From 2005 through 2018, Dr. Borie held leadership positions at Genentech, Amgen, and Roche. While at Genentech, Dr. Borie was Senior Medical Director in the Product Development Immunology group where he contributed to the design, implementation and monitoring of global clinical trials for inflammation-related diseases such as inflammatory bowel diseases. During the latter part of his tenure, Dr. Borie was Associate Group Medical Director, Global Head of Anti-CD20 Immunology and filed two sBLAs leading to new indications for Rituxan® in orphan diseases (pemphigus vulgaris and granulomatosis with polyangiitis). Dr. Borie joined Genentech from Amgen where he served as Medical Director and Global Development Leader for Inflammation. He started his career in industry at Roche as Director of Transplantation Research before transitioning to Translational Medicine roles for immune diseases.

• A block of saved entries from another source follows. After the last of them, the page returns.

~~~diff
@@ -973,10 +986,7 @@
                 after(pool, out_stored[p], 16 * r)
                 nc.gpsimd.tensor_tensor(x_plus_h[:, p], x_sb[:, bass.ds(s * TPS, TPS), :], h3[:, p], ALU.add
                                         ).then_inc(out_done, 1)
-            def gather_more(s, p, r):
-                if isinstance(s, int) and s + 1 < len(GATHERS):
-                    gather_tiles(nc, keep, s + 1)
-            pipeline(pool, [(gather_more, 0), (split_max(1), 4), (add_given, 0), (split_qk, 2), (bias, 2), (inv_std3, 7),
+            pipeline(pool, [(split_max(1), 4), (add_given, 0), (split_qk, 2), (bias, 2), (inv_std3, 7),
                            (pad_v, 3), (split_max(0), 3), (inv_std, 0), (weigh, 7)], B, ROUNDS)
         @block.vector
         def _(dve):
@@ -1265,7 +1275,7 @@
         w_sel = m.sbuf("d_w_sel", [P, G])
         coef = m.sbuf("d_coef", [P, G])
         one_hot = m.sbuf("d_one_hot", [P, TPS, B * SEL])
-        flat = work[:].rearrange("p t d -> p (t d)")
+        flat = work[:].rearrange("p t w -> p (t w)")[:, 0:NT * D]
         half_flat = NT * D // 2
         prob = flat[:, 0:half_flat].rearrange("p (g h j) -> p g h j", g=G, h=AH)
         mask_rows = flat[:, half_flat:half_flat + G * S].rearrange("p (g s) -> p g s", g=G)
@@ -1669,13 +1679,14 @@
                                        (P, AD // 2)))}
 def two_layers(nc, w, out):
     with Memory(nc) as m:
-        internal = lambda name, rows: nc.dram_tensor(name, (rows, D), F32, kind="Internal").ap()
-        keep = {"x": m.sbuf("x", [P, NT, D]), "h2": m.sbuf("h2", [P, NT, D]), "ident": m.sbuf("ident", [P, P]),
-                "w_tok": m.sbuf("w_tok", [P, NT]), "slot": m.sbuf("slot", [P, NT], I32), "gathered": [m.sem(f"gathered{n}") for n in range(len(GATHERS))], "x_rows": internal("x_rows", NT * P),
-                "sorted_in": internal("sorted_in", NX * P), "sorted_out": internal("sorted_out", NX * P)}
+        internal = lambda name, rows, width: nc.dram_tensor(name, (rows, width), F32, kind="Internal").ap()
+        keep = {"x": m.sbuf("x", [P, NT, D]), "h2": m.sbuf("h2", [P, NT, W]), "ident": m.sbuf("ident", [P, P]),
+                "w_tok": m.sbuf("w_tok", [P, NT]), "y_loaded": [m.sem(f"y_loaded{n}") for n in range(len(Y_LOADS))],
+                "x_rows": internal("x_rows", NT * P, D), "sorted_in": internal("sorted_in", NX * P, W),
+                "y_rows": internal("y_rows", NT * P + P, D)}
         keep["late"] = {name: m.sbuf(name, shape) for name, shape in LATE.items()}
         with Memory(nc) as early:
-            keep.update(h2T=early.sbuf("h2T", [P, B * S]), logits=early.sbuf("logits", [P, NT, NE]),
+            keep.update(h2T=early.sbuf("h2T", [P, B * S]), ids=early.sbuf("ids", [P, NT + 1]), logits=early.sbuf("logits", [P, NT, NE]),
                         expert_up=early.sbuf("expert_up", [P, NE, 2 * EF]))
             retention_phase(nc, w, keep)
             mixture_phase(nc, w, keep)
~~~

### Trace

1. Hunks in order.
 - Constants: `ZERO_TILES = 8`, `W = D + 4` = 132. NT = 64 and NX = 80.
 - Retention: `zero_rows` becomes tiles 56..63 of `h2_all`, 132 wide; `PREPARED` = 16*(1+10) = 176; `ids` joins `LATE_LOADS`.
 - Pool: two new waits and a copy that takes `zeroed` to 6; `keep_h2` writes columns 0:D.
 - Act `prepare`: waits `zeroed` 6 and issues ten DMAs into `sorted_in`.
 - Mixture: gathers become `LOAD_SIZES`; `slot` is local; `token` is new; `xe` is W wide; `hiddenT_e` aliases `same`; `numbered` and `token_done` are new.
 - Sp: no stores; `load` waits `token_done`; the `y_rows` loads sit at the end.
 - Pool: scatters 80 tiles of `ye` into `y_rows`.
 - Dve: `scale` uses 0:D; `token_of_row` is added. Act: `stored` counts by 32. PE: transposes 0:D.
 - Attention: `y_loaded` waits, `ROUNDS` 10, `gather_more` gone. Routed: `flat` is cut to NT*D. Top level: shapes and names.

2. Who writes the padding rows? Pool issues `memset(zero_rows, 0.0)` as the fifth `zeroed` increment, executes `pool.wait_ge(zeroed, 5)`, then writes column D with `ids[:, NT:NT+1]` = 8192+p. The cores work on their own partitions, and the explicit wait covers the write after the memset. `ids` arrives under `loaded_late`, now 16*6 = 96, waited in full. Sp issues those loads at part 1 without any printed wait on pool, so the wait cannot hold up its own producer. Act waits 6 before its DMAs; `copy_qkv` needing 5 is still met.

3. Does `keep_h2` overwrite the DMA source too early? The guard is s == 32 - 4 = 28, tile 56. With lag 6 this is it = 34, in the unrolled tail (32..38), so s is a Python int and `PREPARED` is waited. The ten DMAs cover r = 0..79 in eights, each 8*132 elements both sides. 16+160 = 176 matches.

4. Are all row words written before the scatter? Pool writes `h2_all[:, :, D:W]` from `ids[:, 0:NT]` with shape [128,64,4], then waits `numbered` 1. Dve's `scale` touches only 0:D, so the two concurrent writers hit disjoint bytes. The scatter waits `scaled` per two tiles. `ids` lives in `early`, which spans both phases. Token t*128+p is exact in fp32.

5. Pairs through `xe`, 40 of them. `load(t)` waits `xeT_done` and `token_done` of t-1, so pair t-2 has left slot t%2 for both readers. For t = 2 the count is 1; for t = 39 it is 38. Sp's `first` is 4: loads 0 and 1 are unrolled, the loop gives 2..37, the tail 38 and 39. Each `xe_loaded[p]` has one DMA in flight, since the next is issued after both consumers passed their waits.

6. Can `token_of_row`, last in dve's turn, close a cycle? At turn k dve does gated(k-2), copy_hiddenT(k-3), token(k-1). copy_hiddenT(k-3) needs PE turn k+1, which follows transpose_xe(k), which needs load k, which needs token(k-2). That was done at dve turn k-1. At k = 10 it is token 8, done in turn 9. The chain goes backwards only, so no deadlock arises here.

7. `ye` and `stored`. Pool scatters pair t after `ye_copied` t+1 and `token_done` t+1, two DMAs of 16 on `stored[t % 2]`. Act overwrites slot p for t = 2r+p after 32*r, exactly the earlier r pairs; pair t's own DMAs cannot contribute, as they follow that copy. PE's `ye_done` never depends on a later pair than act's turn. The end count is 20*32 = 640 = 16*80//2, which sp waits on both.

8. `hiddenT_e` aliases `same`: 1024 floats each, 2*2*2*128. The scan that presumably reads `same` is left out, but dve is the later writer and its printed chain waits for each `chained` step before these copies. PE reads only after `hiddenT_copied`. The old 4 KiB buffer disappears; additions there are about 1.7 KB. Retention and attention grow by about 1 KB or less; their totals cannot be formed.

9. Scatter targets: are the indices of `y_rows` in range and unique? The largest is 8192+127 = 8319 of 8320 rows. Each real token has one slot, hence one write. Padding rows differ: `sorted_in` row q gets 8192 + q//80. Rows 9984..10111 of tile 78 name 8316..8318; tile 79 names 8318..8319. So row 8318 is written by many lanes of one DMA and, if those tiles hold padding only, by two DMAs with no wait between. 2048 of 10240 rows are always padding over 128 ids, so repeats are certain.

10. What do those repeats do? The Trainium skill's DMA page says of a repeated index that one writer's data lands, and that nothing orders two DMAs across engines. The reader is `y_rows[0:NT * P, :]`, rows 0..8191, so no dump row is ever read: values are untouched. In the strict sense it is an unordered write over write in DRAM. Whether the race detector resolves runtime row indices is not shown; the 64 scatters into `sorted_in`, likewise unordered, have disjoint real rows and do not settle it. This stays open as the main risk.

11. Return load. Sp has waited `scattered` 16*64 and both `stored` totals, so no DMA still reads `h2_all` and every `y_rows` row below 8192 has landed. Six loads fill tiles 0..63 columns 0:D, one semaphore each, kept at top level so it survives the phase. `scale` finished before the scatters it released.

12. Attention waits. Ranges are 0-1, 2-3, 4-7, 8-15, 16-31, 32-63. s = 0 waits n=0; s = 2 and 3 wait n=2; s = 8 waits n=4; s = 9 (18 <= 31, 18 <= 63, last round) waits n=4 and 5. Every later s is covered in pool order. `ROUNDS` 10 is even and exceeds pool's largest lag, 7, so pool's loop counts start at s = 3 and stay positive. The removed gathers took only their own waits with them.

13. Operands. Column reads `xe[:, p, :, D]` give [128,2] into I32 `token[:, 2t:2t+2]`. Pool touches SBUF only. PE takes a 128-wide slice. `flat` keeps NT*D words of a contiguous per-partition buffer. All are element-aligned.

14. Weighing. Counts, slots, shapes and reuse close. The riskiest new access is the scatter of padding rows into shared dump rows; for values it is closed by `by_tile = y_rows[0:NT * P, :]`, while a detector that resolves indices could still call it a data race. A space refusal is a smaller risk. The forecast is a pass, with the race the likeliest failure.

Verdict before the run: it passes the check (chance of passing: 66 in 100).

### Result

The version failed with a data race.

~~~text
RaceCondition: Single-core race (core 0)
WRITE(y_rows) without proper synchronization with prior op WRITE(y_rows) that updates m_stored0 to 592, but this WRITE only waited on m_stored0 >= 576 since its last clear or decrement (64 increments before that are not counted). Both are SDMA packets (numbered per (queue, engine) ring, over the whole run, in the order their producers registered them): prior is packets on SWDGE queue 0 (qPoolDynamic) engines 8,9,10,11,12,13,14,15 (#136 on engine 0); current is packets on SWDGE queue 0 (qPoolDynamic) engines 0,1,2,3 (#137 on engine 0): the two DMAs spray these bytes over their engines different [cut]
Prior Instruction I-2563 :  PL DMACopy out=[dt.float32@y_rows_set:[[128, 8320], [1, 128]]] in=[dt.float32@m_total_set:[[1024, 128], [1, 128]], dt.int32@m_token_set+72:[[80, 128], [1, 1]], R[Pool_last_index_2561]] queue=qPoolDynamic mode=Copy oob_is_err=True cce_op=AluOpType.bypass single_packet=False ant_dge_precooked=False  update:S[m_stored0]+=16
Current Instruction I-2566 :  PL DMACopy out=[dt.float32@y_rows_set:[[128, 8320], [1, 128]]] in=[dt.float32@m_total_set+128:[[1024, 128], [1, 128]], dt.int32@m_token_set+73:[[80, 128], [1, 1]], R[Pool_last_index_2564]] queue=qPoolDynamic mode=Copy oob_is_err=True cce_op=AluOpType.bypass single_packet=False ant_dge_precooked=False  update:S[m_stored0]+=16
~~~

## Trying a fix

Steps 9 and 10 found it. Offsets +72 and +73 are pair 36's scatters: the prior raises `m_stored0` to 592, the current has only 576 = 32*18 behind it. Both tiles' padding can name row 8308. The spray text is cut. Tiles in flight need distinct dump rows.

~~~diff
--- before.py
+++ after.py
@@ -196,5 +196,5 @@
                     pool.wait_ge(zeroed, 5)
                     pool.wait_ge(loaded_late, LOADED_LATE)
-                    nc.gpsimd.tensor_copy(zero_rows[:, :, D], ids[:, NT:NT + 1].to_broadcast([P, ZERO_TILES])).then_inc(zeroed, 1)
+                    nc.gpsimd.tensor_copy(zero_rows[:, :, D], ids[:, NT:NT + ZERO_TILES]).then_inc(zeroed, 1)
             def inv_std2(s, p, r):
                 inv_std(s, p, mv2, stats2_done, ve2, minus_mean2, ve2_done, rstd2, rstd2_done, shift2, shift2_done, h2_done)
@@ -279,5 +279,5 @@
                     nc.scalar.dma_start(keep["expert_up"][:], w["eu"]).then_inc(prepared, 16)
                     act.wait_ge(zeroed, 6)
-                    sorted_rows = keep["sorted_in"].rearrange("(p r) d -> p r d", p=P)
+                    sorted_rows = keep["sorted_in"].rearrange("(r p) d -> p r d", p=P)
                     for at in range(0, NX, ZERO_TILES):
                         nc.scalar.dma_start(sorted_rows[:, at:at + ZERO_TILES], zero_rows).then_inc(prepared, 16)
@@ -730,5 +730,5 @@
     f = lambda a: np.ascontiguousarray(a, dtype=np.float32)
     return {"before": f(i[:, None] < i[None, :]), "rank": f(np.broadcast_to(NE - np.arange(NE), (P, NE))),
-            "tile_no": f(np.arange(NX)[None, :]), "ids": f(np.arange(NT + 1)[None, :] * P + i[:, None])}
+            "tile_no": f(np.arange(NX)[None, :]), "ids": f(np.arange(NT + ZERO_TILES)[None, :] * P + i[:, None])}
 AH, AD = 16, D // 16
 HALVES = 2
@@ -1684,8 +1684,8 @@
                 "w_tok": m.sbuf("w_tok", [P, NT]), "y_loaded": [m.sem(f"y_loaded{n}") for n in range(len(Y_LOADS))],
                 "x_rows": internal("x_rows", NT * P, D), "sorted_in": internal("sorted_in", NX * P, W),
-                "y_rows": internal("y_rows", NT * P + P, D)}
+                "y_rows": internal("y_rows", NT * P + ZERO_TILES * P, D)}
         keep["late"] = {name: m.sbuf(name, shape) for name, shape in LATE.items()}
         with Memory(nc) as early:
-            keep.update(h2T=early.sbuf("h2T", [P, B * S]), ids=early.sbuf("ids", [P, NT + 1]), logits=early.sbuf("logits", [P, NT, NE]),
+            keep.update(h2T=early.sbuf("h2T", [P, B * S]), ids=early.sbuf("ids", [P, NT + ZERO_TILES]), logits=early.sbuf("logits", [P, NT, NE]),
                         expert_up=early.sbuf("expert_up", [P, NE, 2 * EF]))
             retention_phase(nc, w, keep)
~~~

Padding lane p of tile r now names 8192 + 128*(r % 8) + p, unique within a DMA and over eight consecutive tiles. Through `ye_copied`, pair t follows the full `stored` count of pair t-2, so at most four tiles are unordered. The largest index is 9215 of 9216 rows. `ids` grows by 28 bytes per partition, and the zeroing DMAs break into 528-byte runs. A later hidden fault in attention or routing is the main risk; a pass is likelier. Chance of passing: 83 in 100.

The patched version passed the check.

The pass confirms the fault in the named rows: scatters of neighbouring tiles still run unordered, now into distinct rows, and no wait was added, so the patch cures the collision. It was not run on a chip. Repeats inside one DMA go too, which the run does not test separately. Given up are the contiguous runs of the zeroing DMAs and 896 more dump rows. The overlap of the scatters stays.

Prior to the transition to industry, Dr. Borie was in academia at Stanford University as the Director, Transplantation Immunology Laboratory. During this time, Dr. Borie was a key contributor to the validation of JAK inhibition as a new immunomodulatory approach, culminating in the approval of a new molecule for rheumatoid arthritis patients. Dr. Borie was previously a digestive surgery and liver transplantation attending surgeon at Pitie-Salpetriere Hospital, Assistance Publique in Paris, France. Dr. Borie has an extensive publication history with over 50 publications in peer-reviewed journals, 10 book chapters, and four issued patents.
Dr. Borie received his PhD in transplantation immunology from the University of Paris V – Descartes and his MD, Master’s degree in Immunology, and Certificate of Immunology and Immunopathology from the University of Paris XII.